● REQUIREMENT
Line by line, copy the material below exactly as given.

● AVAILABLE RECORDS
■ ■ ■ ■
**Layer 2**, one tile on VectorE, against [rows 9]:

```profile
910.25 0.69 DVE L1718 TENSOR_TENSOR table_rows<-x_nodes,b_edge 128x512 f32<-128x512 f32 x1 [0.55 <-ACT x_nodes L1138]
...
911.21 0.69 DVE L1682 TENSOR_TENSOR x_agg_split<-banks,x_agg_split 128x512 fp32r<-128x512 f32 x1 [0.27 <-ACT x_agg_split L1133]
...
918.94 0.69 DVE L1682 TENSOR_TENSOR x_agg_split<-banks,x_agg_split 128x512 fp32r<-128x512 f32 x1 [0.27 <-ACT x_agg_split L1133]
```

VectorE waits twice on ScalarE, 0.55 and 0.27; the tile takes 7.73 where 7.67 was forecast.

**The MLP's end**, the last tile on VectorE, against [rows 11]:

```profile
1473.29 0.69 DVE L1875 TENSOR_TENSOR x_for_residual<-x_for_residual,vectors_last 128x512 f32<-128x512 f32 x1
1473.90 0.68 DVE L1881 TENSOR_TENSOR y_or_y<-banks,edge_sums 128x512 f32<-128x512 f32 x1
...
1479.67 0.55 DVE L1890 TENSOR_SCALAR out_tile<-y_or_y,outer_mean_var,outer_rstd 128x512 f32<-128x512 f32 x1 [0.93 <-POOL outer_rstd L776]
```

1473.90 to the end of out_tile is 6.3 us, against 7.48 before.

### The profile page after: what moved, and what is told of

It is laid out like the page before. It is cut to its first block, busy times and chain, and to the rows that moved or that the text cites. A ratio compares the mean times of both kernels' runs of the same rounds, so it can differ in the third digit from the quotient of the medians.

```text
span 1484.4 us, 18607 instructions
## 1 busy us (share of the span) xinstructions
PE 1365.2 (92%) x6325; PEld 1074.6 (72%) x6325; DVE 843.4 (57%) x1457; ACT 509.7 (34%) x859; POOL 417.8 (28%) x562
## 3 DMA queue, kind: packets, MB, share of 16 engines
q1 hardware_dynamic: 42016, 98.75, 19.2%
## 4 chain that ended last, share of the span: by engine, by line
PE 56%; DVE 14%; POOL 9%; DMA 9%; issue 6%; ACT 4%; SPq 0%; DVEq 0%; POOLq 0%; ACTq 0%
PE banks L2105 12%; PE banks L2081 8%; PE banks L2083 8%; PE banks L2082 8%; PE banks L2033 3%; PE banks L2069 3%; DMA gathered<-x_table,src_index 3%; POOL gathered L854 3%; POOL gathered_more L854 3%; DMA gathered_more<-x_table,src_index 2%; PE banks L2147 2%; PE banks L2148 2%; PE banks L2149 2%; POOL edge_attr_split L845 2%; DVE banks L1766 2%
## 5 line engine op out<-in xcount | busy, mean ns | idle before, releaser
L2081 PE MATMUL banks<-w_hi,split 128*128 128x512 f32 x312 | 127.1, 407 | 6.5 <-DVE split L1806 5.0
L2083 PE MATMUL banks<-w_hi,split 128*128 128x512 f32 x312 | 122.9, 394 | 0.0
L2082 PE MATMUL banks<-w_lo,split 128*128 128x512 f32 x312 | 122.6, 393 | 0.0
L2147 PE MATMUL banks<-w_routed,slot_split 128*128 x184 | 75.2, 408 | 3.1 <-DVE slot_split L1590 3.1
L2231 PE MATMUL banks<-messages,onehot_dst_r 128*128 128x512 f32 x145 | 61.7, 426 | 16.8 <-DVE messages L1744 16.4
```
■ ■ ■ ■
● SOLUTION
**Layer 2**, one tile on VectorE, against [rows 9]:

```profile
910.25 0.69 DVE L1718 TENSOR_TENSOR table_rows<-x_nodes,b_edge 128x512 f32<-128x512 f32 x1 [0.55 <-ACT x_nodes L1138]
...
911.21 0.69 DVE L1682 TENSOR_TENSOR x_agg_split<-banks,x_agg_split 128x512 fp32r<-128x512 f32 x1 [0.27 <-ACT x_agg_split L1133]
...
918.94 0.69 DVE L1682 TENSOR_TENSOR x_agg_split<-banks,x_agg_split 128x512 fp32r<-128x512 f32 x1 [0.27 <-ACT x_agg_split L1133]
```

VectorE waits twice on ScalarE, 0.55 and 0.27; the tile takes 7.73 where 7.67 was forecast.

**The MLP's end**, the last tile on VectorE, against [rows 11]:

```profile
1473.29 0.69 DVE L1875 TENSOR_TENSOR x_for_residual<-x_for_residual,vectors_last 128x512 f32<-128x512 f32 x1
1473.90 0.68 DVE L1881 TENSOR_TENSOR y_or_y<-banks,edge_sums 128x512 f32<-128x512 f32 x1
...
1479.67 0.55 DVE L1890 TENSOR_SCALAR out_tile<-y_or_y,outer_mean_var,outer_rstd 128x512 f32<-128x512 f32 x1 [0.93 <-POOL outer_rstd L776]
```

1473.90 to the end of out_tile is 6.3 us, against 7.48 before.

### The profile page after: what moved, and what is told of

It is laid out like the page before. It is cut to its first block, busy times and chain, and to the rows that moved or that the text cites. A ratio compares the mean times of both kernels' runs of the same rounds, so it can differ in the third digit from the quotient of the medians.

```text
span 1484.4 us, 18607 instructions
## 1 busy us (share of the span) xinstructions
PE 1365.2 (92%) x6325; PEld 1074.6 (72%) x6325; DVE 843.4 (57%) x1457; ACT 509.7 (34%) x859; POOL 417.8 (28%) x562
## 3 DMA queue, kind: packets, MB, share of 16 engines
q1 hardware_dynamic: 42016, 98.75, 19.2%
## 4 chain that ended last, share of the span: by engine, by line
PE 56%; DVE 14%; POOL 9%; DMA 9%; issue 6%; ACT 4%; SPq 0%; DVEq 0%; POOLq 0%; ACTq 0%
PE banks L2105 12%; PE banks L2081 8%; PE banks L2083 8%; PE banks L2082 8%; PE banks L2033 3%; PE banks L2069 3%; DMA gathered<-x_table,src_index 3%; POOL gathered L854 3%; POOL gathered_more L854 3%; DMA gathered_more<-x_table,src_index 2%; PE banks L2147 2%; PE banks L2148 2%; PE banks L2149 2%; POOL edge_attr_split L845 2%; DVE banks L1766 2%
## 5 line engine op out<-in xcount | busy, mean ns | idle before, releaser
L2081 PE MATMUL banks<-w_hi,split 128*128 128x512 f32 x312 | 127.1, 407 | 6.5 <-DVE split L1806 5.0
L2083 PE MATMUL banks<-w_hi,split 128*128 128x512 f32 x312 | 122.9, 394 | 0.0
L2082 PE MATMUL banks<-w_lo,split 128*128 128x512 f32 x312 | 122.6, 393 | 0.0
L2147 PE MATMUL banks<-w_routed,slot_split 128*128 x184 | 75.2, 408 | 3.1 <-DVE slot_split L1590 3.1
L2231 PE MATMUL banks<-messages,onehot_dst_r 128*128 128x512 f32 x145 | 61.7, 426 | 16.8 <-DVE messages L1744 16.4
```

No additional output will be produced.